Session Item

Gross tumor volumes (GTV) of head and neck cancer (HNC) are difficult to identify in images, even with deep learning (DL), particularly when the primary tumor (GTV-T) and multiple nodal metastases (GTV-N) are present. Using only imaging for DL segmentation may lead to false segmentations. This study examines whether minimal user input, in which the oncologist only needs to single-click the lesions to be segmented, improves the detection ratio and segmentation performance of deep learning-based auto-segmentation for GTV-T and GTV-N of HNC.

We have included treatment planning CT, PET, and MRI (T1w mDixon and T2w) images for 567 HNC patients with a wide variety of tumor sites (larynx, pharynx, oral cavity, sinonasal, and salivary gland carcinomas). GTV-T and GTV-N clinical delineations were treated as two separate DL targets. The data was randomly split into training(n=375), validation(n=95), and test sets(n=97).
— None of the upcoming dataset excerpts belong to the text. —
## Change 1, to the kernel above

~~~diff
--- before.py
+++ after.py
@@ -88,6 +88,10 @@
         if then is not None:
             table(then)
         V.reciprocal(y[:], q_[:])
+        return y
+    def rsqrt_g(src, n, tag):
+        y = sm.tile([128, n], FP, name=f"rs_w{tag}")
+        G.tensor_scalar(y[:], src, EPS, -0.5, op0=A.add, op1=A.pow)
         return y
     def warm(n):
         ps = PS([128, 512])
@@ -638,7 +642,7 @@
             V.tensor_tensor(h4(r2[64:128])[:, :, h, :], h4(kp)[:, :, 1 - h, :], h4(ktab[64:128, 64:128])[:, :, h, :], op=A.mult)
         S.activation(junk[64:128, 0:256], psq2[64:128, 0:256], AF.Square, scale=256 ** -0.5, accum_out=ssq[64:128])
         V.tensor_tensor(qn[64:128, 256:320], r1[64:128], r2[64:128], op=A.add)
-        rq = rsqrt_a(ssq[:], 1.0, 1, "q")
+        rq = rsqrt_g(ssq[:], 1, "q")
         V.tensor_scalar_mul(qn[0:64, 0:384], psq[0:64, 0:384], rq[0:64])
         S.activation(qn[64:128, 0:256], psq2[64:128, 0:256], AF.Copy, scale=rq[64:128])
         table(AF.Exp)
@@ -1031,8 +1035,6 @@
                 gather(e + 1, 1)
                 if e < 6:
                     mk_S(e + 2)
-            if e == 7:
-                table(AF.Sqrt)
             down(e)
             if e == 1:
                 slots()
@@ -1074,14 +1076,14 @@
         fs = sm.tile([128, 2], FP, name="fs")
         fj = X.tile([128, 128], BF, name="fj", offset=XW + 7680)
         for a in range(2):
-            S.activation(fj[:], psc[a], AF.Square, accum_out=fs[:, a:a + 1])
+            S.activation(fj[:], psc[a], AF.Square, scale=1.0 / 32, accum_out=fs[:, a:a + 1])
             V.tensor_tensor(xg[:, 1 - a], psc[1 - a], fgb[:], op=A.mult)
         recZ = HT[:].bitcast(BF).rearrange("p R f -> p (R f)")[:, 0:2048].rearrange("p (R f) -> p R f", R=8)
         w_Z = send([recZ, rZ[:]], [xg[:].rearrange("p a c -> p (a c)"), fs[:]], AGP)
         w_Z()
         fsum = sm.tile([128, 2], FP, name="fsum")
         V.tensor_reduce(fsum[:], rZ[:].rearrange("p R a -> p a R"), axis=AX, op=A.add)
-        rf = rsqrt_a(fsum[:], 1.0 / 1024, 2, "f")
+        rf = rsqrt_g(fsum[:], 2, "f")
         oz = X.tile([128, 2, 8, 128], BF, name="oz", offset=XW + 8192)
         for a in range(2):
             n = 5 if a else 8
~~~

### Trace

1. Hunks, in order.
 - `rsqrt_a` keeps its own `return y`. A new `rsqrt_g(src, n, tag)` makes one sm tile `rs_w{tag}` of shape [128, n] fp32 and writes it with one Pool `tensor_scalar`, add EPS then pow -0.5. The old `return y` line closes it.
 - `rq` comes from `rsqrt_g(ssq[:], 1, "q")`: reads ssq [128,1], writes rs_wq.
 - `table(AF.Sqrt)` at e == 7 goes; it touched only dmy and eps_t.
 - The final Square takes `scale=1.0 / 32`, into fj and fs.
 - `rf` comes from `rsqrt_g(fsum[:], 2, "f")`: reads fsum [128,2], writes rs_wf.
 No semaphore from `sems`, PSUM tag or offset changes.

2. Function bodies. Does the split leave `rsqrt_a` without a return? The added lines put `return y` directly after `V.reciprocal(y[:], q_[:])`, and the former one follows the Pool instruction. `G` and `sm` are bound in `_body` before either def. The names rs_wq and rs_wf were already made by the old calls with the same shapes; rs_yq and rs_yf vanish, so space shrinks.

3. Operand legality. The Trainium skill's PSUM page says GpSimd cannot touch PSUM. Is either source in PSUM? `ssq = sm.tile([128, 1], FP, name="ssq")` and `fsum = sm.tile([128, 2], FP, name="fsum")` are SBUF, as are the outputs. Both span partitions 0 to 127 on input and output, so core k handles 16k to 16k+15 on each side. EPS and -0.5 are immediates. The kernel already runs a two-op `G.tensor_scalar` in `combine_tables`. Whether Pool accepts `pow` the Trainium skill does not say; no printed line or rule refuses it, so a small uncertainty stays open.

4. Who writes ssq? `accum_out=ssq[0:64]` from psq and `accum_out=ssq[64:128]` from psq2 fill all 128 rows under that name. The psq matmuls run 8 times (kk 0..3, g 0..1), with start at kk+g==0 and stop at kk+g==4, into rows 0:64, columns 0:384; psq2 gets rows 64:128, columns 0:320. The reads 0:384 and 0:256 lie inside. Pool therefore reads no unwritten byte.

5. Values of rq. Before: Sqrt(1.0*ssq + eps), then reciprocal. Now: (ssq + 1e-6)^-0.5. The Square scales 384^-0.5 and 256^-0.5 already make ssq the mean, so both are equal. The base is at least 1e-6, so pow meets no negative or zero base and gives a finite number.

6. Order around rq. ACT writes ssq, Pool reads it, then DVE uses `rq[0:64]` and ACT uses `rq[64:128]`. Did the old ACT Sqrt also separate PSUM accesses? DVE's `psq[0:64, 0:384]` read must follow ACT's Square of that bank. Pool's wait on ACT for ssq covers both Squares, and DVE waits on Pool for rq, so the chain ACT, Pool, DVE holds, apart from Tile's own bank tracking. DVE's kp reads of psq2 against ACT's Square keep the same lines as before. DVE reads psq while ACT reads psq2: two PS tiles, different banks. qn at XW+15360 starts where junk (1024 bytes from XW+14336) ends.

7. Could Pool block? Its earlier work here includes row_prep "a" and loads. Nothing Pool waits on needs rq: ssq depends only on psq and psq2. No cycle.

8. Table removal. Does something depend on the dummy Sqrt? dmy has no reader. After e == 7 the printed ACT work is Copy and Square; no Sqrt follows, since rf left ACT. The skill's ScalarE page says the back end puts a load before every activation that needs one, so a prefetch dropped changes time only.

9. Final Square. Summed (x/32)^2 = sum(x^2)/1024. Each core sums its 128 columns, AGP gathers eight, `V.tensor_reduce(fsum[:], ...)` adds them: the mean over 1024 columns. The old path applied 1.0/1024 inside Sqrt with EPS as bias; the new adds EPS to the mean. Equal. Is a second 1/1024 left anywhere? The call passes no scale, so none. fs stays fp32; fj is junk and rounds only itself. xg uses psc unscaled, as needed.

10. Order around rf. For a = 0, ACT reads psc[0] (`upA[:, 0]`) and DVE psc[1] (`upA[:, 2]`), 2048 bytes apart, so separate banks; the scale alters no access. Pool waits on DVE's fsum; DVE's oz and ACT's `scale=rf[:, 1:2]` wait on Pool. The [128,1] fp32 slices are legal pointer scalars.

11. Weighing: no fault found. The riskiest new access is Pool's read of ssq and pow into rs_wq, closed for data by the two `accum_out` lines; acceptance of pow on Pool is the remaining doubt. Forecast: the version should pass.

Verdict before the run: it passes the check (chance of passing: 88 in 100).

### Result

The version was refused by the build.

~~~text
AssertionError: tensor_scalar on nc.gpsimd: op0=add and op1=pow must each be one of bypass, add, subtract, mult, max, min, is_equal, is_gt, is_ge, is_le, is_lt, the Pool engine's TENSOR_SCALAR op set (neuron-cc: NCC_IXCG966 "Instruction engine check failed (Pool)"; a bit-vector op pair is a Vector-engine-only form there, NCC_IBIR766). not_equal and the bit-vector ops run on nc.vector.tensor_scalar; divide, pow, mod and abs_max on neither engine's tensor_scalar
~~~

To simulate user input clicks, we generated a dot of random size between 5 and 10 mm³ at a random location inside each distinct target volume. We used this simulated user feed in conjunction with CT, PET, T1w, and T2w MRI scans as inputs to a 3D UNet. We compared the segmentation results to the UNet using only the scans as input.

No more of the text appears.